In recent years, multiple studies have indicated that deregulated miRNAs play crucial roles in the development and progression of cancer, so identification of cancer-related miRNAs and their target genes involved in carcinogenesis attracted particular attention. Deep-sequencing technology is a robust tool to determine expression of all annotated miRNAs and discover novel miRNAs [8]. Next generation sequencing has been employed to identify differentially expressed miRNAs in NSCLC tissues [9]. Here, we utilized cultured NSCLC cells for small RNA deep sequencing. Consistent with previous reports [10,11], miR-10b-5p (miR-10b) and miR-224 were overexpressed, miR-200c-3p (miR-200c) and miR-141-3p (miR-141) were significantly reduced in NSCLC cell lines, and our laboratory also reported reduced expression of miR-129-1-3p and miR-203a in the NSCLC sample [12,13]. Meanwhile, we also revealed several novel miRNAs with so far unknown biological functions in lung tumorigenesis, such as miR-934, miR-935 and miR-936. In the present study, given the high score across algorithms and the number of the target mRNAs, miR-944 was chosen for further investigation.

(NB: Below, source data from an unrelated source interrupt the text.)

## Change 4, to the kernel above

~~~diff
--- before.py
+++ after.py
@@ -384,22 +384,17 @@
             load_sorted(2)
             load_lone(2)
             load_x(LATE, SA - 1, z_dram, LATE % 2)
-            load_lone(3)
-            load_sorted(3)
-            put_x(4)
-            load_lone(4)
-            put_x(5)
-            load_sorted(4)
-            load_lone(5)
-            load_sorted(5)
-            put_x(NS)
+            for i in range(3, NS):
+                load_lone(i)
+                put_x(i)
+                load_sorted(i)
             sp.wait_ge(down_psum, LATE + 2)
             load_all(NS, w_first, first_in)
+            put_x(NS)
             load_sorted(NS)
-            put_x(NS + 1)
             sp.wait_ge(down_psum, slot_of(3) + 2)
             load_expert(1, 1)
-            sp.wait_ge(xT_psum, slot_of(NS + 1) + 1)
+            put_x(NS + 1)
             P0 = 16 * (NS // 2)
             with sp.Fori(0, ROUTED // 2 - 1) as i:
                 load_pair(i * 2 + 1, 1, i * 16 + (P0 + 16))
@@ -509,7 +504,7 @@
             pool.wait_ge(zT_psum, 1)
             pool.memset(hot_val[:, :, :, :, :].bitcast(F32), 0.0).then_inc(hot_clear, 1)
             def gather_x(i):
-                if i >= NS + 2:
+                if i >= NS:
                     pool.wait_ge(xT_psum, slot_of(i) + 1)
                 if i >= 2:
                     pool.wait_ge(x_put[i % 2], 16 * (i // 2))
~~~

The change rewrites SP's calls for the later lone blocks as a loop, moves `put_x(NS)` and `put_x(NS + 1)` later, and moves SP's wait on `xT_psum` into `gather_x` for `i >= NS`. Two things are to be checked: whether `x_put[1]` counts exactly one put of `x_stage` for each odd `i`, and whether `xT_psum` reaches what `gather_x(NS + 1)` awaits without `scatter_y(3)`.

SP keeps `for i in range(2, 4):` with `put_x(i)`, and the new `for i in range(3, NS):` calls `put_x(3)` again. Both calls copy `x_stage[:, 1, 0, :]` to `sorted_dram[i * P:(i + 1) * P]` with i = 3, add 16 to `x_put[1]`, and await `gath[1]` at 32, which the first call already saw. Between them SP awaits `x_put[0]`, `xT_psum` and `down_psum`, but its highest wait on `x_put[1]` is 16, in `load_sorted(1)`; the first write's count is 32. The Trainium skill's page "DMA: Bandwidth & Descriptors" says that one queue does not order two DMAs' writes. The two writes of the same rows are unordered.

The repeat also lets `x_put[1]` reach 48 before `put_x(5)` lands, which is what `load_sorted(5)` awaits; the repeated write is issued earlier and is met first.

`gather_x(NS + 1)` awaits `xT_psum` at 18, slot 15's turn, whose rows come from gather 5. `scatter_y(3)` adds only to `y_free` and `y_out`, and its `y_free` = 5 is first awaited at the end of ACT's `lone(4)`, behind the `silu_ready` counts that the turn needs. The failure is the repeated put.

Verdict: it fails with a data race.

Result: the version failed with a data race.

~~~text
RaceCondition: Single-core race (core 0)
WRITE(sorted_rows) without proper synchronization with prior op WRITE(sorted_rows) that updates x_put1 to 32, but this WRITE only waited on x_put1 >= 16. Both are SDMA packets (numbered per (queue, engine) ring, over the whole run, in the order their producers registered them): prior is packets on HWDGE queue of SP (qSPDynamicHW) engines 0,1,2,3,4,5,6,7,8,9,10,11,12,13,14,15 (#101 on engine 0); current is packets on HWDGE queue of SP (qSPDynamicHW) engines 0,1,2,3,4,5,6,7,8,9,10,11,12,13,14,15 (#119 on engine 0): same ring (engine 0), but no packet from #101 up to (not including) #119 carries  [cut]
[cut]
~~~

Several studies demonstrated that miR-944 high-expression was associated with better prognosis and chemotherapeutic sensitivity in human cancers including bladder [14], pancreatic [15] and colorectal [16]. In this study, we found down-regulation of miR-944 in NSCLCs through deep-sequencing of miRNAs using cultured cells. Furthermore, to verify the sequencing data, we examined the expression of miR-944 in NSCLC cell lines and clinical NSCLC specimens using qRT-PCR and found that miR-944 was downregulated in the majority of NSCLC cell lines and tissues used in this study. Cell functional assays showed that miR-944 overexpression could suppress cell proliferation in EPLC-32M1, A549 and XLA-07, but has little effect on cell apoptosis and cycle progression, indicating that miR-944 contributes to the proliferation of NSCLC cells. However, we also observed that miR-944 was not downregulated in some NSCLC tissue, even miR-944 showed the up-regulation in the minority of NSCLC tissue. Moreover, we have noticed that miR-944 displayed distinctive expression between lung SCC and AC. These observations reflected that: (1) NSCLC cells possess the heterogeneity and diversity of miR-944 regulation; (2) the regulation of miR-944 is very complicated and varied in different subtypes of NSCLC. In a previous study, miR-944 functioned as an oncogene in lung SCC by promoting cell proliferation, migration and invasion in a previous study [17]. Our results were inconsistent with the previous studies about miR-944 in lung cancer; one possible reason may be that the majority of NSCLC tissues were lung AC in our research. In line with previous studies, the host gene encoding miR-944 (TP63, also named as p40 and ΔNp63) is considered as a differentiation marker of the squamous cell, that can distinguish SCC from AC [18,19]. It was well accepted that one gene expression might be distinct in different cellular contexts, which may result in complex functional effects including cellular proliferation, apoptosis, drug resistance, migration and invasion. Therefore, miR-944 might have different roles between lung SCC and AC. However, further studies are needed to determine the roles and molecular mechanism of miR-944 between SCC and AC in human NSCLC.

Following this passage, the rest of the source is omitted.